Vendredi 13 : retour sur les origines tragiques de cette superstition en France

Le vendredi 13 évoque souvent des superstitions liées aux chats noirs et aux échelles. Toutefois, cette date porte un poids historique bien plus lourd. En France, elle est liée à un événement tragique survenu en 1307, marquant un tournant dans le rapport entre le pouvoir royal et l’Ordre du Temple.

EN BREF

  • La superstition du vendredi 13 trouve ses racines dans un événement historique tragique.
  • En 1307, le roi Philippe le Bel ordonne l’arrestation des Templiers en France.
  • Cette date est associée à des traditions et récits qui perdurent dans la culture française.

Chaque année, les vendredis 13 reviennent, apportant avec eux une aura de malchance, tant redoutée par certains et célébrée par d’autres. En réalité, ces dates résonnent comme un écho lointain d’une journée cauchemardesque du 13 octobre 1307, où l’Ordre du Temple a été frappé par la répression royale.

La superstition entourant le chiffre 13 est souvent attribuée à des croyances bibliques, où Judas, le traître, est considéré comme le treizième convive lors de la Cène. Cette interprétation ne suffit pas à expliquer pourquoi, en France, le vendredi 13 est chargé d’une telle connotation négative. Les événements tragiques du passé en sont la cause principale.

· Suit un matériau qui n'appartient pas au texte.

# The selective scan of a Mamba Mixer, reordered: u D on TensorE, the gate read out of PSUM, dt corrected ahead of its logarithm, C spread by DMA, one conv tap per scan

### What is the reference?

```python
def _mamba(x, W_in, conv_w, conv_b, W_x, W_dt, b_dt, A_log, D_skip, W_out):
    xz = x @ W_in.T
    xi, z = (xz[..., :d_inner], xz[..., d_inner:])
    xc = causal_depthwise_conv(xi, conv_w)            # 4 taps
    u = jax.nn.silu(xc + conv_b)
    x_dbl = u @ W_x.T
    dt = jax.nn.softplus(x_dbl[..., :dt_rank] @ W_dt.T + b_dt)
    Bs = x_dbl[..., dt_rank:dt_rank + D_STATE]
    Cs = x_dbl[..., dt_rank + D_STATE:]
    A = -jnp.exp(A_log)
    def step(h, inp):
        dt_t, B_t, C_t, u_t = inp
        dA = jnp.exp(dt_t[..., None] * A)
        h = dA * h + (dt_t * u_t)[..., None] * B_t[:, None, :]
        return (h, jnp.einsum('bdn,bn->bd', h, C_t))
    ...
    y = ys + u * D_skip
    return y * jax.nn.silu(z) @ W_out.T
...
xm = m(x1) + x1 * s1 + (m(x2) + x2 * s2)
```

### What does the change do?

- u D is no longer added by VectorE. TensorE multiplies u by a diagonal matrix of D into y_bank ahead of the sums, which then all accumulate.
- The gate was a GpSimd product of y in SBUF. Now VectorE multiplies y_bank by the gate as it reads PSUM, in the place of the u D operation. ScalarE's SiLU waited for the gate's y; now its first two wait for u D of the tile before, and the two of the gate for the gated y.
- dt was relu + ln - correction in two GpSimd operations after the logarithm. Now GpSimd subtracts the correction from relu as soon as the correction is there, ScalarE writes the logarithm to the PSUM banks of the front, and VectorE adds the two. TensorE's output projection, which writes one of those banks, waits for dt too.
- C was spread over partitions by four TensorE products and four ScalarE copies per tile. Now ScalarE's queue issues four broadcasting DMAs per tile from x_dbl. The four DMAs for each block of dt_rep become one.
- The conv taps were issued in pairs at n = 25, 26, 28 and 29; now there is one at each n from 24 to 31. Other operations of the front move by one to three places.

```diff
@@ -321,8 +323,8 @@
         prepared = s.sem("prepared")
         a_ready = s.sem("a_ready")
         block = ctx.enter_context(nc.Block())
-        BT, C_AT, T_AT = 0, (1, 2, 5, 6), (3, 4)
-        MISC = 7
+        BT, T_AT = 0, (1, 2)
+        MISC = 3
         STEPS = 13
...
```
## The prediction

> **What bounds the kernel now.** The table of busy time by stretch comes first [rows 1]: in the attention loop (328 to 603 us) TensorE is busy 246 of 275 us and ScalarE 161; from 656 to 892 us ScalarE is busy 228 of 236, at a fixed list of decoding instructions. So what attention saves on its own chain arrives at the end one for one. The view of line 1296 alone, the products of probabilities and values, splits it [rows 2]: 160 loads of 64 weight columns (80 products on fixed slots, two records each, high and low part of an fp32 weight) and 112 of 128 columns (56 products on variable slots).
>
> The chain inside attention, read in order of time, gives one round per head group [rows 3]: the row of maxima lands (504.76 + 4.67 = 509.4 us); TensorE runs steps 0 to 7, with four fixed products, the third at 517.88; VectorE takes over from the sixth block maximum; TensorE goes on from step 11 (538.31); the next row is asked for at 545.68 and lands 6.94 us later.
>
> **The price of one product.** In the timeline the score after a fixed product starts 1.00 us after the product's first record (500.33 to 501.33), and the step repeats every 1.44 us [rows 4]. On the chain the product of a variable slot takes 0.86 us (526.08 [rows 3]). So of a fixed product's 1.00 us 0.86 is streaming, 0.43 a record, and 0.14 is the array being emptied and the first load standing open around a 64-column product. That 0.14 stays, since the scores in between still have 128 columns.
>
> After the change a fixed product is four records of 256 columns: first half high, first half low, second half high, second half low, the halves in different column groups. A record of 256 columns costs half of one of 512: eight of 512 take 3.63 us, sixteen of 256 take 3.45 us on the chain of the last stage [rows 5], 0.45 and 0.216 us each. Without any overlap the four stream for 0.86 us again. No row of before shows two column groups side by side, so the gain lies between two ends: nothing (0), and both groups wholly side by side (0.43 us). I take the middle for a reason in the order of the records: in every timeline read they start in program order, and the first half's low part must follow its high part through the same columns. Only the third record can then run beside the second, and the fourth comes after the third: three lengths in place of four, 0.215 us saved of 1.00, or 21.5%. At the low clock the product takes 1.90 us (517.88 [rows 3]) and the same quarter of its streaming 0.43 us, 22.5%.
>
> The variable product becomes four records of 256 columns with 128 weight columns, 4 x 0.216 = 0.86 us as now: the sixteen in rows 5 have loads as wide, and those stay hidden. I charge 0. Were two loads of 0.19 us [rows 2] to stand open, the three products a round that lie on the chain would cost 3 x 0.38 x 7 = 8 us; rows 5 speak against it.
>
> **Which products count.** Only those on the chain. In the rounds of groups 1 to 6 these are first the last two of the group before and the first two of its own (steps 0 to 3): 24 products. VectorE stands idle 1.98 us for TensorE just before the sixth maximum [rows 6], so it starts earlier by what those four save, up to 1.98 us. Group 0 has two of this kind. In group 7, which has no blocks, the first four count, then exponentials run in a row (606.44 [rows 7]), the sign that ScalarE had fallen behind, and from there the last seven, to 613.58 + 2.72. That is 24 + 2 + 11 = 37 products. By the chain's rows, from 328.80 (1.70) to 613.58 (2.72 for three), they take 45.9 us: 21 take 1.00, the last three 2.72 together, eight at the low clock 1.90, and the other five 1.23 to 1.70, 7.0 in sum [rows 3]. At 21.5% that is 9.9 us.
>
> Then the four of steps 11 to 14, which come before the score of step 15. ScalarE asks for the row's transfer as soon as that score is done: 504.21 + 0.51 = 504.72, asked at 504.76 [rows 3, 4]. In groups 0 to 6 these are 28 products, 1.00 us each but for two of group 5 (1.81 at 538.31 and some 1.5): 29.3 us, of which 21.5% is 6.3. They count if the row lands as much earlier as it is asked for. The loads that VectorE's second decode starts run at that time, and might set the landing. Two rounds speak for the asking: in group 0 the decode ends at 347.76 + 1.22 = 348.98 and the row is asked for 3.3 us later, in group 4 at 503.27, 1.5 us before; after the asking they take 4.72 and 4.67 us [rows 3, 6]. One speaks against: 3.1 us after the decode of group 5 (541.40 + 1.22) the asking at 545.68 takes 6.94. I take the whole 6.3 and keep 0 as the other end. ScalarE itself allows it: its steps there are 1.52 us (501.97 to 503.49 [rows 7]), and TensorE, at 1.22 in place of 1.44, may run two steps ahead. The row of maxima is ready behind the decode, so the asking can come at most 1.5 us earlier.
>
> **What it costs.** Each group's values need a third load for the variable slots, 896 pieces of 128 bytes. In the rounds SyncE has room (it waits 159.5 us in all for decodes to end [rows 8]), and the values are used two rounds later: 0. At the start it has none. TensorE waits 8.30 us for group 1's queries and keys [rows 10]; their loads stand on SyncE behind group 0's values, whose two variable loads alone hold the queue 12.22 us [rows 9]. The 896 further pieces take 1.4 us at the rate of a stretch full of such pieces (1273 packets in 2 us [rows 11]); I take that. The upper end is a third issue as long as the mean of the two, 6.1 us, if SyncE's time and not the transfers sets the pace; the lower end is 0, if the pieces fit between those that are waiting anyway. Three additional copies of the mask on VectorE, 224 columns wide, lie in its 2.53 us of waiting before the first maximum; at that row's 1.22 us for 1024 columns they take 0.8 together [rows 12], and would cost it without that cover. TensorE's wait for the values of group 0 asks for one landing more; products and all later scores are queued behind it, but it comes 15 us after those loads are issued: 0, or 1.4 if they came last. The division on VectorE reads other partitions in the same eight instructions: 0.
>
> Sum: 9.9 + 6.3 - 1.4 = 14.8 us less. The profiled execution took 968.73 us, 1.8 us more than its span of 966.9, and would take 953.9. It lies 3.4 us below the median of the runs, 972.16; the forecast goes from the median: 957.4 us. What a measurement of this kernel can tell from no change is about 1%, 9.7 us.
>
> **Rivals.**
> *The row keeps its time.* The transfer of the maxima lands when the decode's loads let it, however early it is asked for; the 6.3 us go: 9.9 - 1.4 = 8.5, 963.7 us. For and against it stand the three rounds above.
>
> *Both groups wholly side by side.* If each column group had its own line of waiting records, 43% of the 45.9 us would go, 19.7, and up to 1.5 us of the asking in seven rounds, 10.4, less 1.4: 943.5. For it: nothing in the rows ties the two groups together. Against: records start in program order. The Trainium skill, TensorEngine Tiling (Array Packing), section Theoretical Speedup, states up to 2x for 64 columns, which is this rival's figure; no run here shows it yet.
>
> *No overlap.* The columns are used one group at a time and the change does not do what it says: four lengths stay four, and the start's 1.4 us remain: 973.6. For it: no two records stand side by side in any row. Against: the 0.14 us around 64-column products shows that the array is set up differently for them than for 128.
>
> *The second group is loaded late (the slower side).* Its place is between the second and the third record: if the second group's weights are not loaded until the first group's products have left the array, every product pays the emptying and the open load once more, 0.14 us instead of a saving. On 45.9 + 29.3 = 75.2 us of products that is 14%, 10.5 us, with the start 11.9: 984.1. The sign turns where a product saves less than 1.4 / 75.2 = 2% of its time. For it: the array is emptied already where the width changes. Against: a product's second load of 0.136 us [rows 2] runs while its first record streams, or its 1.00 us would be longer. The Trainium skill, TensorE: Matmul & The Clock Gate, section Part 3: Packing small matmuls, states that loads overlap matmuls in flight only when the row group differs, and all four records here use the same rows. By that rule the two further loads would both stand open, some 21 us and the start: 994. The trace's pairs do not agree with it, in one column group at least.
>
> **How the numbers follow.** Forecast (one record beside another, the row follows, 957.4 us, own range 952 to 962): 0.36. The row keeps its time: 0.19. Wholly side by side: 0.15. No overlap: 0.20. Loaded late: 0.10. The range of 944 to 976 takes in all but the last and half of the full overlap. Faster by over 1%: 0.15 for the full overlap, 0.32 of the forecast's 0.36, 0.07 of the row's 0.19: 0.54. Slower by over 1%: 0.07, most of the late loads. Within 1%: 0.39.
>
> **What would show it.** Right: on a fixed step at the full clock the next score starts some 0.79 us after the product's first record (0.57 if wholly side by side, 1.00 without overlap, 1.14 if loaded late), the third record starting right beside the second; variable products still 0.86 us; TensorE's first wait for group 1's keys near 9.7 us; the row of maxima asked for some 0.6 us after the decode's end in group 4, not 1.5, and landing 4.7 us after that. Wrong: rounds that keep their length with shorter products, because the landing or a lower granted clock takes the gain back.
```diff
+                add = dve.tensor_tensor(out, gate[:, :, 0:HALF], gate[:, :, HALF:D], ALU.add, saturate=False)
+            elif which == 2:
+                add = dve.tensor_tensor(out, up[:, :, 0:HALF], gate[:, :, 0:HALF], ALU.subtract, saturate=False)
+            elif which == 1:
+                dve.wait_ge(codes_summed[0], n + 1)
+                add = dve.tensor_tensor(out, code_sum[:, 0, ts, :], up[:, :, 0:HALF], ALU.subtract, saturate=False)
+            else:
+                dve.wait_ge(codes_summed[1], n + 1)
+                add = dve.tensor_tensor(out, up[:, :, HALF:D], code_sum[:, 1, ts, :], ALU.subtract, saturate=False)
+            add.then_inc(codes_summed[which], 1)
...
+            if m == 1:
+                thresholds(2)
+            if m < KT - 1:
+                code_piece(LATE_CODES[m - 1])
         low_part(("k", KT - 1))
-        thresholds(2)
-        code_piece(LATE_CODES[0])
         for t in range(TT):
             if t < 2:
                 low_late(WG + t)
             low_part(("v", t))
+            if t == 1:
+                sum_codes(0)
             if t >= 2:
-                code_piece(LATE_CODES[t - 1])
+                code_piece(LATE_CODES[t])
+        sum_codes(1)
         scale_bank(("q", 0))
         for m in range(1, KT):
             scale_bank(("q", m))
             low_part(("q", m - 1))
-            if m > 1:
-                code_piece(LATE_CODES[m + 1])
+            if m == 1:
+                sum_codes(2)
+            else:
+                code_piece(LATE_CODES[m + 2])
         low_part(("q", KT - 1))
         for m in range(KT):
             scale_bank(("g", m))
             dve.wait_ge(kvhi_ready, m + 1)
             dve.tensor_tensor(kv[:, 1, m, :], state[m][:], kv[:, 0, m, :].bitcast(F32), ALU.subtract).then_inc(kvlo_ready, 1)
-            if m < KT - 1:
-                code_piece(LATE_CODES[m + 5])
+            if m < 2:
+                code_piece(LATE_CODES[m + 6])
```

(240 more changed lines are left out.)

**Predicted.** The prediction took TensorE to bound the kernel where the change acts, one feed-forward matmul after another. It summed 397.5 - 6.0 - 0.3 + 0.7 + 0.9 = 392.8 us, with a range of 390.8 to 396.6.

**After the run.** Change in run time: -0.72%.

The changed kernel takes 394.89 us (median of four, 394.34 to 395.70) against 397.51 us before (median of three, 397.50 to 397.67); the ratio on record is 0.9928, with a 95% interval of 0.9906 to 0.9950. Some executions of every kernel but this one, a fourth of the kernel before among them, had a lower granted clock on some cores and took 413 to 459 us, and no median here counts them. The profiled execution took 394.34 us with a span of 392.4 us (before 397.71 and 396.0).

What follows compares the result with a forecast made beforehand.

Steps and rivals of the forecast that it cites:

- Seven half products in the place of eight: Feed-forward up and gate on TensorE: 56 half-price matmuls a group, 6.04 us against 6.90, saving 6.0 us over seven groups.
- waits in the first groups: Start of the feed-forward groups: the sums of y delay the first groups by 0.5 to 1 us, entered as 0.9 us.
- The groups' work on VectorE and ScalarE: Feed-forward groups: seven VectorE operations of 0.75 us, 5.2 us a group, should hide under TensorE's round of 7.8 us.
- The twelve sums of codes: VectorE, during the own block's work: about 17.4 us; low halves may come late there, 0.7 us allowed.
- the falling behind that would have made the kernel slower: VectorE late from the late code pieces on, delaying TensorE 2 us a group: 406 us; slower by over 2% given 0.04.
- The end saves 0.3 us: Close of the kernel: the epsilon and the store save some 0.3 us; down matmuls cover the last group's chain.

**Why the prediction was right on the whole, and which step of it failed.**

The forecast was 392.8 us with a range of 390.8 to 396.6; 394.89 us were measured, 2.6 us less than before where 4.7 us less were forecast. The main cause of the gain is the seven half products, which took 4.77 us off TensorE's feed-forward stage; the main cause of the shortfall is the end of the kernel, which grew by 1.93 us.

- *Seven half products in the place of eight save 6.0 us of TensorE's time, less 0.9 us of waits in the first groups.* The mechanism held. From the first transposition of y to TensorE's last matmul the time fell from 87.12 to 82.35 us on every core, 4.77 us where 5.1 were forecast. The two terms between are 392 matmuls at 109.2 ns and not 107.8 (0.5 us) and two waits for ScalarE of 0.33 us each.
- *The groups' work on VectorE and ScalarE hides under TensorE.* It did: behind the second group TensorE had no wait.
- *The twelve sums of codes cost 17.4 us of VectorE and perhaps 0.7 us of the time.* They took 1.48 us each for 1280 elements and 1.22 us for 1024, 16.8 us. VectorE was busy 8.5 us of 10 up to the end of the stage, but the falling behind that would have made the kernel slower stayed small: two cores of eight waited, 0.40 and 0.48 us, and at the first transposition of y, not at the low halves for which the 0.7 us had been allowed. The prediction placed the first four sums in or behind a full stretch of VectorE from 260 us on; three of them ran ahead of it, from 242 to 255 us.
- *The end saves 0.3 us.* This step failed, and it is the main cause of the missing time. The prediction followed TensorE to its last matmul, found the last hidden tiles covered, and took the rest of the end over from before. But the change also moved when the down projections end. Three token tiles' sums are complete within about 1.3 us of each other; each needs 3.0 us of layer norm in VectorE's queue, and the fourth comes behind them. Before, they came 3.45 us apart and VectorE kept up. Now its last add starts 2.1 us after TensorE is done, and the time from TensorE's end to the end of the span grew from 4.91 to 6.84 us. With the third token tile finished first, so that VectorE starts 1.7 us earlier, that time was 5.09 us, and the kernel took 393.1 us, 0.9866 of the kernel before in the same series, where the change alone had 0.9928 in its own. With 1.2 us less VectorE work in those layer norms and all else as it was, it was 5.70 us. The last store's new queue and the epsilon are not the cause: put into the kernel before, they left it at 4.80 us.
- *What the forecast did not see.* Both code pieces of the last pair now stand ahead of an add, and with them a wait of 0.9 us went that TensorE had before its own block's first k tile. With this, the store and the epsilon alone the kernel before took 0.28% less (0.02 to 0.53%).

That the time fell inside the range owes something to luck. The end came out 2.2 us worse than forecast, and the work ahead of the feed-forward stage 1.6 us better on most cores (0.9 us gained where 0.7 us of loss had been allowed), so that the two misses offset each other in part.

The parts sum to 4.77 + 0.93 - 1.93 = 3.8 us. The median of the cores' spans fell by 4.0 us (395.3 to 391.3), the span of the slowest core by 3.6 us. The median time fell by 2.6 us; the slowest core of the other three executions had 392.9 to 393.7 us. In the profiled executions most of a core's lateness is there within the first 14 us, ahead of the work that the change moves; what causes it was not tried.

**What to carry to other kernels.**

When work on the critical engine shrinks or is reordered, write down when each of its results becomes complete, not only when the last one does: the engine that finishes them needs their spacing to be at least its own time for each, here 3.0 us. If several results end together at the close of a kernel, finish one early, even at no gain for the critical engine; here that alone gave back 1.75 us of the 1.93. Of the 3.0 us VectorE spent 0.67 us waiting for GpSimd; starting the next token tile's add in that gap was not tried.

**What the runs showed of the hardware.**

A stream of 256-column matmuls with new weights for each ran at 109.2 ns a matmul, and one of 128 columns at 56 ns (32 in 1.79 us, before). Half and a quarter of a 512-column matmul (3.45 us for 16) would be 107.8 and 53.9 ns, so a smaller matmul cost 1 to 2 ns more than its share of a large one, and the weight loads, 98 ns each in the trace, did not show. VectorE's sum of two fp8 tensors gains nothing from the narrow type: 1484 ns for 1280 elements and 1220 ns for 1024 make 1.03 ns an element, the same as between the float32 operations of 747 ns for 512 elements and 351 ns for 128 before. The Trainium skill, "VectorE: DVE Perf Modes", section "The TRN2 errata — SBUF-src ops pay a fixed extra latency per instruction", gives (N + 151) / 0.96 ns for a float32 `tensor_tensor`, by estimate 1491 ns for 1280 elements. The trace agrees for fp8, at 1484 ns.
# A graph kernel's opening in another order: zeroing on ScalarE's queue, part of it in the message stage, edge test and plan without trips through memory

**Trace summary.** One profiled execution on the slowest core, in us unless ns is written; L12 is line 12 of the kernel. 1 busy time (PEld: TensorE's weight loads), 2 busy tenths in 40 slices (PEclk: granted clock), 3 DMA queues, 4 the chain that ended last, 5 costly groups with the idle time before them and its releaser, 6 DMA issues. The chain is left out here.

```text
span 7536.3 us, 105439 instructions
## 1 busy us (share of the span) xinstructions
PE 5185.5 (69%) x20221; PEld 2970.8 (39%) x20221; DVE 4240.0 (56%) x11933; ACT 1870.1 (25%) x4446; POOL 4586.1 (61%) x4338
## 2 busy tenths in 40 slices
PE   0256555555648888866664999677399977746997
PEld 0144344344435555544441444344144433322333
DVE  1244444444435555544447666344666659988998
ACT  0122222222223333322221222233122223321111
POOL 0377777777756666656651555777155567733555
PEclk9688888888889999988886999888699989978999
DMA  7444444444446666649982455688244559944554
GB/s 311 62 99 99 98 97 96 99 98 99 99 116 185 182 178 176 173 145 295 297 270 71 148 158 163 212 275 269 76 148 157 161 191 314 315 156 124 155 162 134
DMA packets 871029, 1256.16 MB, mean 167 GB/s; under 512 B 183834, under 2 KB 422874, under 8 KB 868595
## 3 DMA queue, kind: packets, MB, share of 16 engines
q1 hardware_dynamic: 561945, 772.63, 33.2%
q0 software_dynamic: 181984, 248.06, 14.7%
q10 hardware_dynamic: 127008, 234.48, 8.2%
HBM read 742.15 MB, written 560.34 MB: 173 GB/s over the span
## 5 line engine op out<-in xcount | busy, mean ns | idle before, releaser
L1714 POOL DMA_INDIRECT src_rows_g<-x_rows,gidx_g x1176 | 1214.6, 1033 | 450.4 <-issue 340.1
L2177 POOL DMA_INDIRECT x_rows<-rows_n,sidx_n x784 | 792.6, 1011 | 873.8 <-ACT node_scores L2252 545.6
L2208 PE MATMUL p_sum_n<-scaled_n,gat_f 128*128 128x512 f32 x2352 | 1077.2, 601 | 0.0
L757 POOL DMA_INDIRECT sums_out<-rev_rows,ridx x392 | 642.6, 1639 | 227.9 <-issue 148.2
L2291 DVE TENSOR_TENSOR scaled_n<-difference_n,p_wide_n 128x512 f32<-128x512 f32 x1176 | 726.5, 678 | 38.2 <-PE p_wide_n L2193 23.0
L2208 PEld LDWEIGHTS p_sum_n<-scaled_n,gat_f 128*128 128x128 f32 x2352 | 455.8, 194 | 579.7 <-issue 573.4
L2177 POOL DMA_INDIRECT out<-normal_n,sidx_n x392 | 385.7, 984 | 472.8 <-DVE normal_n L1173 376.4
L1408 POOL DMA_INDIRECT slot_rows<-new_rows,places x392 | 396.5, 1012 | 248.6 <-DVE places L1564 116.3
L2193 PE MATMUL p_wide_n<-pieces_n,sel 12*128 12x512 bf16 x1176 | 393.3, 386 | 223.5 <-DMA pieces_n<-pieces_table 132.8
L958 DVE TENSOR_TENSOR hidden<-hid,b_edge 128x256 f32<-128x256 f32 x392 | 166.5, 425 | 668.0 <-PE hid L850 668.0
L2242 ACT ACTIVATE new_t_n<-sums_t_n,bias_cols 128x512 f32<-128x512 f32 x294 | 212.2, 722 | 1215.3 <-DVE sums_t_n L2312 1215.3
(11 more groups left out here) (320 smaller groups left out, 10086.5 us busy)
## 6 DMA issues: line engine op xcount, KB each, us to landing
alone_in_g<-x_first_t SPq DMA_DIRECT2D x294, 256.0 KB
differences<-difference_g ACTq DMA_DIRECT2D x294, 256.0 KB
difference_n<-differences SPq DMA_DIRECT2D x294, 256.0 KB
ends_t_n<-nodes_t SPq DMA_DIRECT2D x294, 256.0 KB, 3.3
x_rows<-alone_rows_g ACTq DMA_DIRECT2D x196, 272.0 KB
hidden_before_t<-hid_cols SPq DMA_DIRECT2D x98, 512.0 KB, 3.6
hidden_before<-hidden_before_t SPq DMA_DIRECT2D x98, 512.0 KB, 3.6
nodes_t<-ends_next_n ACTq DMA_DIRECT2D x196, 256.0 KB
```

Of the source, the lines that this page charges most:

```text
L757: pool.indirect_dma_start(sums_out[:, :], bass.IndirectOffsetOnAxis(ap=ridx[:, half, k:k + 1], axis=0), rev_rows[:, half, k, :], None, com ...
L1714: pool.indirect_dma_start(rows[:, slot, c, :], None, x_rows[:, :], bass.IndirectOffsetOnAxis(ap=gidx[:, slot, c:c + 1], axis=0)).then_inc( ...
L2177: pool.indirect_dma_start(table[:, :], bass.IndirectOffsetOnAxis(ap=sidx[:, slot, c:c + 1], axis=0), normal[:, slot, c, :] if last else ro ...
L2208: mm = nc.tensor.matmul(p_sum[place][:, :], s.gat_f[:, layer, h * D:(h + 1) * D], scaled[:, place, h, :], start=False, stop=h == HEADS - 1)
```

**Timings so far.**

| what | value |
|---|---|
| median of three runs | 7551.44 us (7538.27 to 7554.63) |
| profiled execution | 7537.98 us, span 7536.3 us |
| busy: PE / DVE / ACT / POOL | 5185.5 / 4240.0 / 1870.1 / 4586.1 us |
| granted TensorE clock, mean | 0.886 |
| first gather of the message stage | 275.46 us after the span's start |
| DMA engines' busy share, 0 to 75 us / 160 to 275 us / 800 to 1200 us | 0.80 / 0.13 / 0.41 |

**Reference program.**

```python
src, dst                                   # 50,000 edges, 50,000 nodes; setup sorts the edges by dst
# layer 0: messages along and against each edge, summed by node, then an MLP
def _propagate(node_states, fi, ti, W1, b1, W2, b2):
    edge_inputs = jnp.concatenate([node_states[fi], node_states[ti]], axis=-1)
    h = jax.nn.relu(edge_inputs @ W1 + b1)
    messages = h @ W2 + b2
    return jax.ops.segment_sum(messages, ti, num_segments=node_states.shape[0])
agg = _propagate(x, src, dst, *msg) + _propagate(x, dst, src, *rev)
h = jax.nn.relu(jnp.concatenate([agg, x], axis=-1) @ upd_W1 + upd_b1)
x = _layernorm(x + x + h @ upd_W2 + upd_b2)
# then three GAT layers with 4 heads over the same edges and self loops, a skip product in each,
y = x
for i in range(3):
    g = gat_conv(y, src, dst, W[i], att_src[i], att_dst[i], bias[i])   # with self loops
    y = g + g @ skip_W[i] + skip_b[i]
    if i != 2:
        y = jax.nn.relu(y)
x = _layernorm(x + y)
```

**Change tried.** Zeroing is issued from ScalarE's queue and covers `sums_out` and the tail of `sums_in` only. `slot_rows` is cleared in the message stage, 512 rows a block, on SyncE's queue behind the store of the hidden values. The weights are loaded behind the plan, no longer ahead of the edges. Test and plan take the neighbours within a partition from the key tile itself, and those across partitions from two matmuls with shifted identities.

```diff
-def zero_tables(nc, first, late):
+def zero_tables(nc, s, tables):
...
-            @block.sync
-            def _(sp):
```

Le matin du vendredi 13 octobre 1307, Philippe le Bel a ordonné l’arrestation simultanée de tous les membres de l’Ordre du Temple sur le territoire français. Cette opération, conçue dans le secret par Guillaume de Nogaret, a conduit à l’arrestation de milliers de Templiers, allant du simple moine au grand maître. Officiellement, le roi justifie cette action par la nécessité de lutter contre l’hérésie et d’autres crimes présumés, mais la réalité est tout autre : le roi cherchait à se libérer de ses dettes envers cet ordre, considéré comme une banque internationale à l’époque.

Les prisonniers sont alors soumis à des interrogatoires musclés, souvent accompagnés de torture, pour obtenir des aveux. À Paris, environ 140 frères sont incarcérés, et 54 d’entre eux finissent sur le bûcher. Quelques années plus tard, le pape Clément V, sous la pression des événements, officialise la dissolution de l’ordre au concile de Vienne en 1312.

Le grand maître Jacques de Molay, capturé, est exécuté en 1314. Avant de mourir, il aurait maudit le roi et le pape, une légende qui alimente encore aujourd’hui les récits autour du vendredi 13. Cet événement tragique a profondément marqué l’imaginaire collectif français, transformant une simple date en un symbole de malchance.

Cette histoire a été popularisée au fil des siècles, notamment par des œuvres littéraires comme « Les Rois maudits » de Maurice Druon, qui évoquent les intrigues et les trahisons de cette époque. De nos jours, la culture populaire, à travers des séries comme « Game of Thrones », continue de s’inspirer de ces récits de pouvoir et de destin tragique.

Les superstitions autour du vendredi 13, bien que souvent considérées avec humour, portent en elles les échos d’une histoire complexe et tragique. Dans d’autres cultures, ce sont d’autres jours qui provoquent l’angoisse, mais en France, le mélange de mystère et de tragédie fait du vendredi 13 une date à part, marquée par un héritage historique qui continue de fasciner et d’inquiéter.

Ainsi, le vendredi 13 ne se limite pas aux simples croyances populaires, il incarne aussi la mémoire d’un événement qui a laissé une empreinte indélébile dans l’histoire de France.